Crawling using Puppeteer
So you want to scrape a website, take a screenshot, or download an image. Well, cool kids nowadays are using n8n and Firecrawl for the same purpose. But there is a way cheaper solution, with Puppeteer.
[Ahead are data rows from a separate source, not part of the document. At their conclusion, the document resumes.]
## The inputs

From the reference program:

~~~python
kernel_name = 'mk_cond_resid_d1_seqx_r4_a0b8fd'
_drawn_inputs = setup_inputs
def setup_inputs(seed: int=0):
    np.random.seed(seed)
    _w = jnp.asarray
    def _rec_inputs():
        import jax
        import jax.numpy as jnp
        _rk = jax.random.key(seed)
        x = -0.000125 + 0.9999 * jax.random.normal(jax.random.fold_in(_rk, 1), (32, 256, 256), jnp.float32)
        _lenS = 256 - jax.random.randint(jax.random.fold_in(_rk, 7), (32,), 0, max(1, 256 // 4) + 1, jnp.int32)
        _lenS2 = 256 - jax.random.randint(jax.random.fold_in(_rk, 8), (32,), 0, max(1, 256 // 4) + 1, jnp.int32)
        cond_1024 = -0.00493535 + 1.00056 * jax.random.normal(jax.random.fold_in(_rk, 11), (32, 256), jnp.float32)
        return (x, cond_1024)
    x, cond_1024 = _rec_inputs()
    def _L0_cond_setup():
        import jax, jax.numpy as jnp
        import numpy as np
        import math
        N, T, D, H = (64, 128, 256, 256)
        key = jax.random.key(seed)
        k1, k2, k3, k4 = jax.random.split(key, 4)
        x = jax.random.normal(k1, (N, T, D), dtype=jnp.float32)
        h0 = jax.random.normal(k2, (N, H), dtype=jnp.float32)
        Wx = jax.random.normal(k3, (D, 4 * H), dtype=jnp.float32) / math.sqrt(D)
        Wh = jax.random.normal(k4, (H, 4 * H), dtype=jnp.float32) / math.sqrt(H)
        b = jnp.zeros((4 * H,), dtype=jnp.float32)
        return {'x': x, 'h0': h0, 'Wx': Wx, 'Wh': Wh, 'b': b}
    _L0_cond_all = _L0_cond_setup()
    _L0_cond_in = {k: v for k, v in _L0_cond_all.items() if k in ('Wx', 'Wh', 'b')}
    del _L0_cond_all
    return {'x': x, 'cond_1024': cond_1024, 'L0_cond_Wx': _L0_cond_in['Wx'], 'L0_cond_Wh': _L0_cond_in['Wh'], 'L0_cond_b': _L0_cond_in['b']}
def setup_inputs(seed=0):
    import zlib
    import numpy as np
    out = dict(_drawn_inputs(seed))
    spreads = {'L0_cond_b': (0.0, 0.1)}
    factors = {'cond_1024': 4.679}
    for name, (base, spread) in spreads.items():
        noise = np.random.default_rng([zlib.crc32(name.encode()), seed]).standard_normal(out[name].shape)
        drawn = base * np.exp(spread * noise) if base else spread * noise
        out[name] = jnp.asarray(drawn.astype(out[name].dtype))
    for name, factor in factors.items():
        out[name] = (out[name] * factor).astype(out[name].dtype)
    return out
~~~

Puppeteer is cheap; all you need is a self-hosted n8n and a free mind to get your hands dirty a little bit, as below.
OS
Ubuntu 24.04 LTS
Dockerfile
# Dựa trên image n8n chính thức
FROM n8nio/n8n:1.99.0
# Quyền root để cài dependencies
USER root
# Cài Chromium và thư viện bắt buộc để render headless
RUN apk add --no-cache \
chromium \
nss \
freetype \
harfbuzz \
ca-certificates \
ttf-freefont \
nodejs \
npm \
udev \
bash
# Cài các thư viện NodeJS phục vụ crawl
RUN npm install -g \
puppeteer-core@latest \
axios \
cheerio
# Khai báo path Chromium cho Puppeteer
ENV PUPPETEER_EXECUTABLE_PATH=/usr/bin/chromium-browser
# Trả quyền về user node
USER node
Build image: docker build -t n8n-with-modules .
docker-compose.yml
version: '3.8'
services:
postgres:
image: postgres:15
restart: always
environment:
POSTGRES_USER: ${DB_POSTGRESDB_USER}
POSTGRES_PASSWORD: ${DB_POSTGRESDB_PASSWORD}
POSTGRES_DB: ${DB_POSTGRESDB_DATABASE}
volumes:
- ./postgres_data:/var/lib/postgresql/data
n8n:
image: n8n-with-modules
restart: always
ports:
- "5678:5678"
environment:
N8N_BASIC_AUTH_ACTIVE: ${N8N_BASIC_AUTH_ACTIVE}
N8N_BASIC_AUTH_USER: ${N8N_BASIC_AUTH_USER}
N8N_BASIC_AUTH_PASSWORD: ${N8N_BASIC_AUTH_PASSWORD}
GENERIC_TIMEZONE: ${GENERIC_TIMEZONE}
DB_TYPE: ${DB_TYPE}
DB_POSTGRESDB_HOST: ${DB_POSTGRESDB_HOST}
DB_POSTGRESDB_PORT: ${DB_POSTGRESDB_PORT}
DB_POSTGRESDB_DATABASE: ${DB_POSTGRESDB_DATABASE}
DB_POSTGRESDB_USER: ${DB_POSTGRESDB_USER}
DB_POSTGRESDB_PASSWORD: ${DB_POSTGRESDB_PASSWORD}
N8N_PORT: ${N8N_PORT}
N8N_HOST: ${N8N_HOST}
N8N_PROTOCOL: ${N8N_PROTOCOL}
WEBHOOK_URL: ${WEBHOOK_URL}
NODE_FUNCTION_ALLOW_BUILTIN: '*'
NODE_FUNCTION_ALLOW_EXTERNAL: cheerio,axios,puppeteer-core
volumes:
- ./n8n_data:/home/node/.n8n
- ./scripts:/data/scripts
depends_on:
- postgres
Thư mục ./scripts
có thể chứa các crawler script để chạy từ Execute Command
hoặc Code
node.
crawl-an-url.js
root@localhost:~/puppeteer-scripts# vi scripts/crawl-an-url-with-undetected-puppeteer.js
const puppeteer = require('undetected-puppeteer');
(async () => {
const inputUrl = process.argv[2];
if (!inputUrl) {
console.error('❌ No URL provided!');
process.exit(1);
}
const browser = await puppeteer.launch({
headless: 'new',
args: [
'--no-sandbox',
'--disable-setuid-sandbox',
'--window-size=1920,1080',
],
});
const page = await browser.newPage();
try {
await page.goto(inputUrl, { waitUntil: 'domcontentloaded', timeout: 60000 });
// 👇 Dùng Promise-based timeout để chắc chắn tương thích
await new Promise(resolve => setTimeout(resolve, 5000));
const html = await page.content();
console.log(html);
} catch (error) {
console.error(❌ Failed to load page: ${error.message});
} finally {
await browser.close();
}
})();
💡 Use a n8n Code node, or save as a .js
file and use it with an Execute Command
node.
n8n's Execute Command node
# Paste into Command input
node /data/scripts/crawl-an-url.js {{ $json.target_url }}
Paste into the "Command" input, set the toggle "Execute Once" On
Note
Running n8n in the same place as Puppeteer is only for short-term usage; for long-term production, separate them.